3- na teologia – teologia negativa

4- na filosofia – resgate do pensamento

5- na hermenêutica – resgate do ontológico frente ao epistemológico

6- na ética – ética como abertura de lugar do ser, em substituição à moral como sistema fechado de valores

Influência do pensamento heideggeriano em diversos conhecimentos ditos científicos:

- sistema de dados

- assistência social

- enfermagem

- psicoterapia

- psiquiatria

- psicologia

- educação

- revalorização do mítico e do sagrado. É importante ressaltar que tanto o mítico como o sagrado e o poético não são propriedade de nem advêm como sistema, mas podem eclodir como modo de atuar dentro do sistema abrindo-o, questionando-o.
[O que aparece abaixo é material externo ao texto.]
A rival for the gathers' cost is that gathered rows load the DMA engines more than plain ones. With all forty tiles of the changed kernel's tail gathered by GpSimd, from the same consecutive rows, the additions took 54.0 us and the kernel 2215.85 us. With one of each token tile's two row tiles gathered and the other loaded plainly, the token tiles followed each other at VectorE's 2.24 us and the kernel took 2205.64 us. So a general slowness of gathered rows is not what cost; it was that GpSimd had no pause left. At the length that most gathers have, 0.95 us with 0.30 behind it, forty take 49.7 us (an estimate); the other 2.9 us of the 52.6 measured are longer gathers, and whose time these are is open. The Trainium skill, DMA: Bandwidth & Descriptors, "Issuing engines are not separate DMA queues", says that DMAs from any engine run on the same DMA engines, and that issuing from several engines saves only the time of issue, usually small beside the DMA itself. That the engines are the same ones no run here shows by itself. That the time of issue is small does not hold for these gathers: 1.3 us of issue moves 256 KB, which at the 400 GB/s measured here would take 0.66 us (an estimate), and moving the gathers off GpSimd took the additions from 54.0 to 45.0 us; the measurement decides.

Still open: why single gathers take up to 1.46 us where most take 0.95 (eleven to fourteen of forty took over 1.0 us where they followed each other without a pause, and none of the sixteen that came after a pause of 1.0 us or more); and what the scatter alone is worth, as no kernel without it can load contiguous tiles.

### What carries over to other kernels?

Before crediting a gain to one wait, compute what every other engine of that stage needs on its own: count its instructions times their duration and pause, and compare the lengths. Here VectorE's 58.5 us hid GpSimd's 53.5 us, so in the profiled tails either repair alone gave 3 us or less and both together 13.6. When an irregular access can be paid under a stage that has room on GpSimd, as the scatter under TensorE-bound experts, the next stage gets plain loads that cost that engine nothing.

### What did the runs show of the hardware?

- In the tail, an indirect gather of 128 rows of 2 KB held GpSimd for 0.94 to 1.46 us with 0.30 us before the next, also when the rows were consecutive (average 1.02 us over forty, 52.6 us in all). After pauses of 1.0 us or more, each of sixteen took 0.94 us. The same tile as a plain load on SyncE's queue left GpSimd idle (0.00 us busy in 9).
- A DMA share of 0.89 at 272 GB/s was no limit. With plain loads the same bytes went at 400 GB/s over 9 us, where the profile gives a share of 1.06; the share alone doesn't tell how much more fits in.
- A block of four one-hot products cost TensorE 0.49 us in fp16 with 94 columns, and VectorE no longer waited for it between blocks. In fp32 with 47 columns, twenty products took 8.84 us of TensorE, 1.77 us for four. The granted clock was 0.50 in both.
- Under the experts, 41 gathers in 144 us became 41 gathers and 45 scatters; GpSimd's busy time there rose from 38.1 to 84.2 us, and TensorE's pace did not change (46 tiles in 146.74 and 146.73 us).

A Pós-modernidade ao se tornar um sistema includente abre horizontes para a eclosão do mítico, do sagrado e do poético. A desconstrução metafísica opera a descontrução sistêmica e abre sempre um lugar para a afirmação do não-sistêmico e das diferenças. Preservam-se culturas e línguas, incentiva-se a identidade como identidade da diferença, ou seja, diante do vendaval da globalização, dos meios de comunicação que chegam instantaneamente a todo lugar, há o cuidado pela preservação da diversidade e respeito pelas expressões e valores culturais diferentes. Tudo isto são possibilidades poéticas e nesse sentido vivemos um tempo privilegiado.
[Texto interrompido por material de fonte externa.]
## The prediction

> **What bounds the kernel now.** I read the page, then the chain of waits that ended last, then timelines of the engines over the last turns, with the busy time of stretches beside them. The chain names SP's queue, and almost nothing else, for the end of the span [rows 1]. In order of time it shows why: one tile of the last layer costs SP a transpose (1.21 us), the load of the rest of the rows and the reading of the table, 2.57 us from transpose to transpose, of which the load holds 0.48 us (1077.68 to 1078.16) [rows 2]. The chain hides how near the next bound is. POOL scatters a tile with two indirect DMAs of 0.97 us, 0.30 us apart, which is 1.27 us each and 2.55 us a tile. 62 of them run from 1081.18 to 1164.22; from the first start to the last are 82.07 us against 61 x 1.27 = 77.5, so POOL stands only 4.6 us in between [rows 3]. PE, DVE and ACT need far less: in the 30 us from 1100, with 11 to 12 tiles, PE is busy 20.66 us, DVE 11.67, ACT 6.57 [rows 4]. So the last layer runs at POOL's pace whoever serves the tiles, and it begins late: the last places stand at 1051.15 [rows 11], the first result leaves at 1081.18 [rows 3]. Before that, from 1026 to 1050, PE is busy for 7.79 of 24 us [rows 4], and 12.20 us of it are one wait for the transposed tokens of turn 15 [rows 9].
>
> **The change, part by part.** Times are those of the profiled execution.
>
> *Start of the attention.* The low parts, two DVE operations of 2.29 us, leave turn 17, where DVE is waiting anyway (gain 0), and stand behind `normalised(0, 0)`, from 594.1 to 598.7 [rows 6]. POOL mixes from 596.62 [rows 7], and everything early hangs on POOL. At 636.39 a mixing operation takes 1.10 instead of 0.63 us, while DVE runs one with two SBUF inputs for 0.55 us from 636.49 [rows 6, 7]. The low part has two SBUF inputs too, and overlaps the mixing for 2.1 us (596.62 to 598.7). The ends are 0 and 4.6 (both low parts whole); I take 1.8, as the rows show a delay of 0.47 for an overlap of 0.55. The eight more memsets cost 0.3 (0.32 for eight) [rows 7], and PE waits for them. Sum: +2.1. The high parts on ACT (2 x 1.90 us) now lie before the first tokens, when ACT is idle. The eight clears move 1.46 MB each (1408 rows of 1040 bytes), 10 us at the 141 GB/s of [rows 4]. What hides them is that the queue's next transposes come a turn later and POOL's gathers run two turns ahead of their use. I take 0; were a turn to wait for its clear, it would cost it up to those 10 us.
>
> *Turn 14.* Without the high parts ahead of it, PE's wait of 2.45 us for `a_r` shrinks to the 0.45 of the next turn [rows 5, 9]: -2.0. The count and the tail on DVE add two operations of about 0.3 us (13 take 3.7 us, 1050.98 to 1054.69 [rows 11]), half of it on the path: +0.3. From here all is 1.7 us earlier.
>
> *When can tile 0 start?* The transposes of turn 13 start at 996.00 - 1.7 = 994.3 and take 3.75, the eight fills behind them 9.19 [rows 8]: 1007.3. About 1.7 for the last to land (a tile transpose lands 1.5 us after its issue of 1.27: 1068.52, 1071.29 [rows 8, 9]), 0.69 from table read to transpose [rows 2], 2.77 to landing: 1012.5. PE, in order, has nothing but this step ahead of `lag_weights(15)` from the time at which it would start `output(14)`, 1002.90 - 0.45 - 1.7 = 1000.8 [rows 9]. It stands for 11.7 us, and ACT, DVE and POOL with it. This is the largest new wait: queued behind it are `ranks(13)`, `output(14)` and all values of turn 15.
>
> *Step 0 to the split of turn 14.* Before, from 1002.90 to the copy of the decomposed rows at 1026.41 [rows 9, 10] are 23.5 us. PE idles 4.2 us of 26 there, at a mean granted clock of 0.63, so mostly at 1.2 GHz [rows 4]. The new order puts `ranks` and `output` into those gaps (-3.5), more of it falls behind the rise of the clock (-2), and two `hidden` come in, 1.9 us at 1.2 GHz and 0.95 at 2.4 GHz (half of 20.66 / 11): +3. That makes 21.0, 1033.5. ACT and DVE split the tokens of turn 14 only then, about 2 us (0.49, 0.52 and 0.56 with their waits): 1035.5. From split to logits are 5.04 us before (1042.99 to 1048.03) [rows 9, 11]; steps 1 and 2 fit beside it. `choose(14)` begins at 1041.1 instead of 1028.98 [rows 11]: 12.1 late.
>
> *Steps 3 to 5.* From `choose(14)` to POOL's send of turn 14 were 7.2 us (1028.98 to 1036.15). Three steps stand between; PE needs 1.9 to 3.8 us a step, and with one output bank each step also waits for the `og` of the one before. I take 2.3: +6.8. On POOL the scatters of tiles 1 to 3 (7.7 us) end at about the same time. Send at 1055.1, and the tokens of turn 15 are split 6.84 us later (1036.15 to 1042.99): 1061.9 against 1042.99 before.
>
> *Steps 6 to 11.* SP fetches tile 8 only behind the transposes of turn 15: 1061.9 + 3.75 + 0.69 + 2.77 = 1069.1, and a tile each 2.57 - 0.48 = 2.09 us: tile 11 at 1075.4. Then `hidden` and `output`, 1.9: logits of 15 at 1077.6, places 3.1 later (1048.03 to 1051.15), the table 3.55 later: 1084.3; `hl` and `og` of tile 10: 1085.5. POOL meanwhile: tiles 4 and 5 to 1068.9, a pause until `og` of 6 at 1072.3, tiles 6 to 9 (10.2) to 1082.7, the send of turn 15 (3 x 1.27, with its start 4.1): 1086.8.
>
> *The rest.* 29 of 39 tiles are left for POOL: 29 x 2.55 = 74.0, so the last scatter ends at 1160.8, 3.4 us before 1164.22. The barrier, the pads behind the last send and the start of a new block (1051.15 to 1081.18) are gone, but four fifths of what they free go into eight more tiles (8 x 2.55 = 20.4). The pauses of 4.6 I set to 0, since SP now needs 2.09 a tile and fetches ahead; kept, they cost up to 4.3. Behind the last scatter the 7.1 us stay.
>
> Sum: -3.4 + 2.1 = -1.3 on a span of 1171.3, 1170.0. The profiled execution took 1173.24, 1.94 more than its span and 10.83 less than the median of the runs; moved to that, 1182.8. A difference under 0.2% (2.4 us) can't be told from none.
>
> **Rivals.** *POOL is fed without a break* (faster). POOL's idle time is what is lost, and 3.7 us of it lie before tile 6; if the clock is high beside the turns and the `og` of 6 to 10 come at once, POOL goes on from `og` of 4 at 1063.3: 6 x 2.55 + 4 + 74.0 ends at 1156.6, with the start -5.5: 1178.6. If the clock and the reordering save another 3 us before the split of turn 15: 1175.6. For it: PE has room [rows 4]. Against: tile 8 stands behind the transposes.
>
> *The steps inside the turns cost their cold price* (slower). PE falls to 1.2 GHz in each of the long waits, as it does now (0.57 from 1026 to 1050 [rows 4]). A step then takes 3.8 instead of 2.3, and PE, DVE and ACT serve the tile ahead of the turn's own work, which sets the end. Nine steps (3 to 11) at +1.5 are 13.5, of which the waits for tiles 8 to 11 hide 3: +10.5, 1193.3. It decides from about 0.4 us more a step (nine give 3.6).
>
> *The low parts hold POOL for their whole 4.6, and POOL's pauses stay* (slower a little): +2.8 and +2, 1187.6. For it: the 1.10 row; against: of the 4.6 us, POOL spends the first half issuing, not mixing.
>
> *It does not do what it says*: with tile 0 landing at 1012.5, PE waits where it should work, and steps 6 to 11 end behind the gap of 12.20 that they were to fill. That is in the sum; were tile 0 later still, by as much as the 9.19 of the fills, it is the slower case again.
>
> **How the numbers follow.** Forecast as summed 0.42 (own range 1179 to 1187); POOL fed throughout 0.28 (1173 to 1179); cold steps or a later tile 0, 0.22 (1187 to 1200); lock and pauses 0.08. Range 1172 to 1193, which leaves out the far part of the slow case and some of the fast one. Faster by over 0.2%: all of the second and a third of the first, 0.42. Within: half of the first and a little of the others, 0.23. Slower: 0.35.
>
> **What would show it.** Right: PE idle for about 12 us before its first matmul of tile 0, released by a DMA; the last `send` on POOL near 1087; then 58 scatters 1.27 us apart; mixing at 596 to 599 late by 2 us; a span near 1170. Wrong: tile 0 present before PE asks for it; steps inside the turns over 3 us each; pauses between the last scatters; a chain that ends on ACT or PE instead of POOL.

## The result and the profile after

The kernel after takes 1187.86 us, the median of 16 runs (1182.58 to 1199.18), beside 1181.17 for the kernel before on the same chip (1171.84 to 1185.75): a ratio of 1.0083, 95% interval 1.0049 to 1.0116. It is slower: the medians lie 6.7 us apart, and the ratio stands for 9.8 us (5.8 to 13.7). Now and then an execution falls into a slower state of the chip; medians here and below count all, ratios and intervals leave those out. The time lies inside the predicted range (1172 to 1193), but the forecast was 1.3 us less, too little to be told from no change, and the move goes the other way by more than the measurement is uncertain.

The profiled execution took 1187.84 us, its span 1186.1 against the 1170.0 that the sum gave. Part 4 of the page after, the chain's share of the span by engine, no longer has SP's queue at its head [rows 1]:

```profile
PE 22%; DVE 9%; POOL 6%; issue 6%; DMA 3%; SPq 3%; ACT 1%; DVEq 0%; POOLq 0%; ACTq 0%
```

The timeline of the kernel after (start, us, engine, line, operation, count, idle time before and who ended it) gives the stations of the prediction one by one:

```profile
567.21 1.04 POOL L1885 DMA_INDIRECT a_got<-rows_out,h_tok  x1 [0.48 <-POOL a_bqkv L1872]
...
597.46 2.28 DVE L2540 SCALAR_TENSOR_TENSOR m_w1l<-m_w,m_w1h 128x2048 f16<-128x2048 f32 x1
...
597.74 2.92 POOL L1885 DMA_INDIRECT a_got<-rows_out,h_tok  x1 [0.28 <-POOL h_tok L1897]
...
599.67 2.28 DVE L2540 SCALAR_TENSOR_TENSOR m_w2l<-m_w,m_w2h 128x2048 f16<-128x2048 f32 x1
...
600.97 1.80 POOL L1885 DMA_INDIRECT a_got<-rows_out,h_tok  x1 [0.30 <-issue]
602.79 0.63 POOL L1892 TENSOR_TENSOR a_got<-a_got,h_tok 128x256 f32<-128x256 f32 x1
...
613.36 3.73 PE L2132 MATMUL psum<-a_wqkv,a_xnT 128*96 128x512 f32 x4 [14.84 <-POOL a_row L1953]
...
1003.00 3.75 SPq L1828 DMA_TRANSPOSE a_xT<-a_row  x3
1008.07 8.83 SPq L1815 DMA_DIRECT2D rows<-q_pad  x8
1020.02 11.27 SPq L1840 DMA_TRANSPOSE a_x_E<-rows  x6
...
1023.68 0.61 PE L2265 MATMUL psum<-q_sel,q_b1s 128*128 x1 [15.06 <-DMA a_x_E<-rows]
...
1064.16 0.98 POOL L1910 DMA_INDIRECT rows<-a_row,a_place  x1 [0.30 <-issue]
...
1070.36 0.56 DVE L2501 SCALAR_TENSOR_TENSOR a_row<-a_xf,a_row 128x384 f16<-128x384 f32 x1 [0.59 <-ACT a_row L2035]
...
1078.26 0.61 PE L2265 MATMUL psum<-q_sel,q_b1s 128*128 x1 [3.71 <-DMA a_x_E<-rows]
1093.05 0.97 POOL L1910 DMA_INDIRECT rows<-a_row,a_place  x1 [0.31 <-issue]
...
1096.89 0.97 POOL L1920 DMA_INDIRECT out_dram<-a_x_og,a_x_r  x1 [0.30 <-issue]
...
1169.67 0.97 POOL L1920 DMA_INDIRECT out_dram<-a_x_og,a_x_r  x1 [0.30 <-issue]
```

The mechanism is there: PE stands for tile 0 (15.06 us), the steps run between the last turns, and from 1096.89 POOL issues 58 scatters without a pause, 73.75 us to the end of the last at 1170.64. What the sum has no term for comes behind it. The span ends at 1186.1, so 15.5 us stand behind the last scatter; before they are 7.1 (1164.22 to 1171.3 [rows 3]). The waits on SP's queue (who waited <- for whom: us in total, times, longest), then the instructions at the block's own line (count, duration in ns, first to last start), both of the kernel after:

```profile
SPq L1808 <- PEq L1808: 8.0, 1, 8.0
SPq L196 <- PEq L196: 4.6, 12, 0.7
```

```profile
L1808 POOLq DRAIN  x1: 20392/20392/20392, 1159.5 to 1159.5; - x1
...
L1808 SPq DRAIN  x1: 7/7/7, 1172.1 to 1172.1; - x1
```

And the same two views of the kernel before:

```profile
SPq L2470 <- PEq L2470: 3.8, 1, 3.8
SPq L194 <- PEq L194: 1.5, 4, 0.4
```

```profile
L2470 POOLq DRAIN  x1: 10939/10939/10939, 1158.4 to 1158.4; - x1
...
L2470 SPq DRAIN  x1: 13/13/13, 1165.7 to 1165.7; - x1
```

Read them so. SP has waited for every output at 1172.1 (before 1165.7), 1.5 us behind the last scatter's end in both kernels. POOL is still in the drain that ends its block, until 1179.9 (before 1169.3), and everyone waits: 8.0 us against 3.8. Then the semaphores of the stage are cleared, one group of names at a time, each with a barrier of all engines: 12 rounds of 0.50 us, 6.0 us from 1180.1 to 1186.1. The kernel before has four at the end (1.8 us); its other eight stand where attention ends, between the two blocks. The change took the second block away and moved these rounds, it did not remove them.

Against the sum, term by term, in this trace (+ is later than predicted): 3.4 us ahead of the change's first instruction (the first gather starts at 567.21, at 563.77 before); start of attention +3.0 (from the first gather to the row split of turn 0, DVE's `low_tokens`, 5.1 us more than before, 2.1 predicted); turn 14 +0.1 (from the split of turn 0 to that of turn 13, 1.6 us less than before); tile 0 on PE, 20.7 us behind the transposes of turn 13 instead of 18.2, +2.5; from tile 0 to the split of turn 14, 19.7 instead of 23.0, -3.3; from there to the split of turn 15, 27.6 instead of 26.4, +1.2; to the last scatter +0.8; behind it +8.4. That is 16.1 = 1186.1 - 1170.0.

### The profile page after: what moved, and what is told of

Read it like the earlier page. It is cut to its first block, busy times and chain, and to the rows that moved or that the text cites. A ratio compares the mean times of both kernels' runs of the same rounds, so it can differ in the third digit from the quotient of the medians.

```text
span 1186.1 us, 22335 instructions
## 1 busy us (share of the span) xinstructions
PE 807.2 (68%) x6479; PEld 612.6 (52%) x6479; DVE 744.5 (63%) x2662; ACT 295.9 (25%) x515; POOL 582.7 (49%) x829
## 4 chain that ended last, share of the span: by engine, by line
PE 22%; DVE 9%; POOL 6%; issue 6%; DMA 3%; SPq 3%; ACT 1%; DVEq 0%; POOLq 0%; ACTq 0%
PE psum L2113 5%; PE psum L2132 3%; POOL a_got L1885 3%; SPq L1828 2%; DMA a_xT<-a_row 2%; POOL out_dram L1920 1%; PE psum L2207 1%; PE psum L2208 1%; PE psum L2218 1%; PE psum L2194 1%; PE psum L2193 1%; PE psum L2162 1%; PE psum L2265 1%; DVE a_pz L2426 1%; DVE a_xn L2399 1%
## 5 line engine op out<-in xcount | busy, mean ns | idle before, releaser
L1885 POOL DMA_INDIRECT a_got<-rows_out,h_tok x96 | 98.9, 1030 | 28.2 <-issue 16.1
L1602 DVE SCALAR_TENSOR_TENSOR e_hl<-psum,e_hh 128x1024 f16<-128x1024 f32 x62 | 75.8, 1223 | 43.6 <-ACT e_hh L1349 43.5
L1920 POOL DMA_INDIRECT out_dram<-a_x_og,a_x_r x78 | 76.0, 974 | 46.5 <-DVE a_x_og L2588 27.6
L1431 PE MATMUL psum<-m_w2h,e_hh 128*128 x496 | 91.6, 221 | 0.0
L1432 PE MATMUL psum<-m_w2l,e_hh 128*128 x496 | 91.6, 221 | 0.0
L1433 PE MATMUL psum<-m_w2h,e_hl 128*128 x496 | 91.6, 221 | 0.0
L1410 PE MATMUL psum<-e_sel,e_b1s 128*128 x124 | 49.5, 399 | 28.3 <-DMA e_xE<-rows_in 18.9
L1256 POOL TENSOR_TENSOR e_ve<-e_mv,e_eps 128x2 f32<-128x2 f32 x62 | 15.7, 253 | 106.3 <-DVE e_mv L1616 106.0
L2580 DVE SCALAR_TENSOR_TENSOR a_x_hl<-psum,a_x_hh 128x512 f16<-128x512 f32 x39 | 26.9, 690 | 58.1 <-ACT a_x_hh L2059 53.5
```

- a vez e voz do silêncio. Emmanuel Carneiro Leão num pequeno ensaio intitulado “O pensamento a serviço do silêncio” diz: “... o pensamento se desenvolveu, inicialmente, a serviço do ser. A partir da Antigüidade, ele se vai transformando e se pondo a serviço do crer. Com o final da Idade Média e o novo Renascimento, ele se coloca a serviço do conhecer. Talvez agora, na passagem do segundo para o terceiro milênio, o pensamento tenha de se colocar a serviço do silêncio, do calar-se”, p. 241. Ensaios de filosofia. Vozes, 1999. Falar de silêncio numa sociedade que investe maciçamente nos meios de comunicação parece paradoxo. Mas quem sabe se a saturação da fala, das canções não seja o breve caminho para a saudade do silêncio, não seja a descoberta de que a proximidade se conquista não pela abolição física das distâncias, o que toda técnica já está conseguindo, mas pela acolhida do silêncio enquanto escuta do que no espelho da representação colhemos e recolhemos enquanto atravessamos a alteridade na acolhida do que somos e não-somos em tudo que fazemos? Quem sabe se em meio a todo esse sistema de possibilidades das diferenças não temos um encontro marcado com a voz do silêncio? E talvez na travessia, que é nossa vida, não nos deparamos no indeferenciado e ordinário do cotidiano com o extraordinário de todo inesperado?

A Modernidade cunhou o lema: Sapere aude (Ousa saber). Dentro de uma razão crítica e excludente fechou os ouvidos para toda diferença. A crise do sistema abre amplas possibilidades e talvez se coloque como a mais radical a mudança desse lema num novo, não excludente, mas includente pela ESCUTA:

Ousa saber o não-saber

Ousa ver o não-ver

Ousa sentir o não-sentir

Ousa fazer o não-fazer

Ousa crer o não-crer

Ousa querer o não-querer

Ousa pensar o não-pensar

Ousa conhecer o não-conhecer

Ousa amar o não-amar

Ousa ser o não-ser.

Ousa fazer da vida a travessia da fala à voz do silêncio

pela escuta do que somos e não-somos.